Gloomy face syndrome
Overview
Gloomy face syndrome: A rare genetic disorder characterized primarily by dwarfism and a gloomy facial appearance.
Symptoms
The list of signs and symptoms mentioned in various sources for Gloomy face syndrome includes the 3 symptoms listed below: * Very short stature * Facial dysmorphism * Gloomy face
Diagnosis
Routine studies should include a CBC, sedimentation rate, urinalysis, chemistry panel, thyroid profile, VDRL test, quantitative stool fat, a sweat test, and x-rays of the skull and long bones.
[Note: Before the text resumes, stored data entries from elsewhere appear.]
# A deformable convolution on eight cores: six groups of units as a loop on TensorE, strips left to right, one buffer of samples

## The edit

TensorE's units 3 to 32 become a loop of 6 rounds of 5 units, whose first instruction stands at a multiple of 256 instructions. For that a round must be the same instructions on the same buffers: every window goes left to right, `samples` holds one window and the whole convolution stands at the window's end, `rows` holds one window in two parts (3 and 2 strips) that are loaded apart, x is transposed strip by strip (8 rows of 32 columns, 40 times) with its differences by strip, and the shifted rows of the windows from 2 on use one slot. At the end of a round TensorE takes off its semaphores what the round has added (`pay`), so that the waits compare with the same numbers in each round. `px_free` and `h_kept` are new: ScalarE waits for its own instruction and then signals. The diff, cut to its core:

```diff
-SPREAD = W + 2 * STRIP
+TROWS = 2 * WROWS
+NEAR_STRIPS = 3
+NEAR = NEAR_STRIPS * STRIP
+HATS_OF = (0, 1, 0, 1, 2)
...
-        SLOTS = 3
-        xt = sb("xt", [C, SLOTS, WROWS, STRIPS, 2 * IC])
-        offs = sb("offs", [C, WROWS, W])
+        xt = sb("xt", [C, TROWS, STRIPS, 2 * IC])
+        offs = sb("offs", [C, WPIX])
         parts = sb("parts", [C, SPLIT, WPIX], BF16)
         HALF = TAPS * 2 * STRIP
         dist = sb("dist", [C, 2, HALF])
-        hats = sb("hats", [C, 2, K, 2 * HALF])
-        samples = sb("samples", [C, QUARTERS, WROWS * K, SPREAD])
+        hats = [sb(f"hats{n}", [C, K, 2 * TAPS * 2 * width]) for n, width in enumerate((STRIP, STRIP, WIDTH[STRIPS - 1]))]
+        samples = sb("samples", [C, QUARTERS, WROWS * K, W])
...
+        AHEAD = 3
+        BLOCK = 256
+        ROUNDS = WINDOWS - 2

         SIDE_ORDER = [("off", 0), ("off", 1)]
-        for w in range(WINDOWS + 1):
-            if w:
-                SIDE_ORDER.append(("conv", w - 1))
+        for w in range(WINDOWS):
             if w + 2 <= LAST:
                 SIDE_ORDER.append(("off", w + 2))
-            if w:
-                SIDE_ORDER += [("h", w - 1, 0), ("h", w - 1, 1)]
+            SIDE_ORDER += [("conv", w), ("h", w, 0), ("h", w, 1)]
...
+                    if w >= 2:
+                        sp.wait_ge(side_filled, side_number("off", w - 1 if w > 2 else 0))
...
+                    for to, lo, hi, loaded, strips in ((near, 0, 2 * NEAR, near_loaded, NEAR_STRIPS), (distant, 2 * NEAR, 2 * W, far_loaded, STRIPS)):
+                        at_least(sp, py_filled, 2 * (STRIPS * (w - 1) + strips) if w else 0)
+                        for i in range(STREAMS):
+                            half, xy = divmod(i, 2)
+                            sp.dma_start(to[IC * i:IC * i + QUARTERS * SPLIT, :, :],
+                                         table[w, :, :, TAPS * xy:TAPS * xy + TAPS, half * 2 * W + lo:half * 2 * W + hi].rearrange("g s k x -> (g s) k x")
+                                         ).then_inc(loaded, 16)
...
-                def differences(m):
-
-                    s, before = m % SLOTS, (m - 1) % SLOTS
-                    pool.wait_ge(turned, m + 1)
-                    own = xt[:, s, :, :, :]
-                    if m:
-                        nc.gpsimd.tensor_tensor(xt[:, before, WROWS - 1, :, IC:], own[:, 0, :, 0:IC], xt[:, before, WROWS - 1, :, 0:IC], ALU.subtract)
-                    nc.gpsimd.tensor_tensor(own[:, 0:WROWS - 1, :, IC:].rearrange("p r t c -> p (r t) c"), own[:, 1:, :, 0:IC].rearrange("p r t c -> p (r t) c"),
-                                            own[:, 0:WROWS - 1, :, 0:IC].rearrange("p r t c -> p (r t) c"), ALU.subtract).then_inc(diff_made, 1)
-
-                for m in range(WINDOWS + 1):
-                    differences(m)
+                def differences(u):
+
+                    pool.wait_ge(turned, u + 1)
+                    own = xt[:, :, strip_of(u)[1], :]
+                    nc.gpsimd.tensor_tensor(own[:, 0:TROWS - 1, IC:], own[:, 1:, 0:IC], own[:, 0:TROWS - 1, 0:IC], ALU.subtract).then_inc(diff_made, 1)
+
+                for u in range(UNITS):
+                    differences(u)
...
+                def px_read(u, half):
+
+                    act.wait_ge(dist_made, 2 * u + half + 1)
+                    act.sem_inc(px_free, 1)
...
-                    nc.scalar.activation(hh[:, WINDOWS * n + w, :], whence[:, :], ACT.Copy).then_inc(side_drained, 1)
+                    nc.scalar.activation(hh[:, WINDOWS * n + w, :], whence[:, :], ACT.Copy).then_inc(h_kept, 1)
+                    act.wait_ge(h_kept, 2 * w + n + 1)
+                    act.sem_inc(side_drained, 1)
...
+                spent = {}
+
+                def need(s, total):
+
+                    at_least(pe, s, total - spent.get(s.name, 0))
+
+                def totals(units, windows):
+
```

If Turner's syndrome is suspected, a buccal smear for sex chromogen may be done. If pituitary dwarfism is suspected, a CT scan of the skull may be helpful. Additional endocrine tests include a serum growth hormone level before and after exercise, a resting somatomedin-C level, and an overnight dexamethasone suppression test. In patients suspected of having rickets and hypoparathyroidism, 24-hr urine calciums may be done. However, it is best to consult a pediatrician, endocrinologist, or orthopedic surgeon before proceeding with expensive diagnostic tests. 1. Is there disproportion of the trunk and extremities? These findings would suggest achondrodysplasia. 2. Is there obesity? The finding of obesity would suggest Fröhlich's syndrome, Laurence-Moon-Bardet-Biedl syndrome, and Brissaud's infantilism. 3. Is there appearance of wasting and/or malnutrition? The presence of wasting or other signs of malnutrition suggests chronic nephritis, congenital heart disease, progeria, malnutrition, and rickets. 4. Is there an unusual appearance to the skull or face? These findings suggest mongolism, cretinism, microcephaly, hydrocephalus, and cleidocranial dysostosis, among other conditions. 5. Are there abnormal secondary sex characteristics? The development of secondary sex characteristics is impaired in Turner's syndrome and pituitary dwarfism.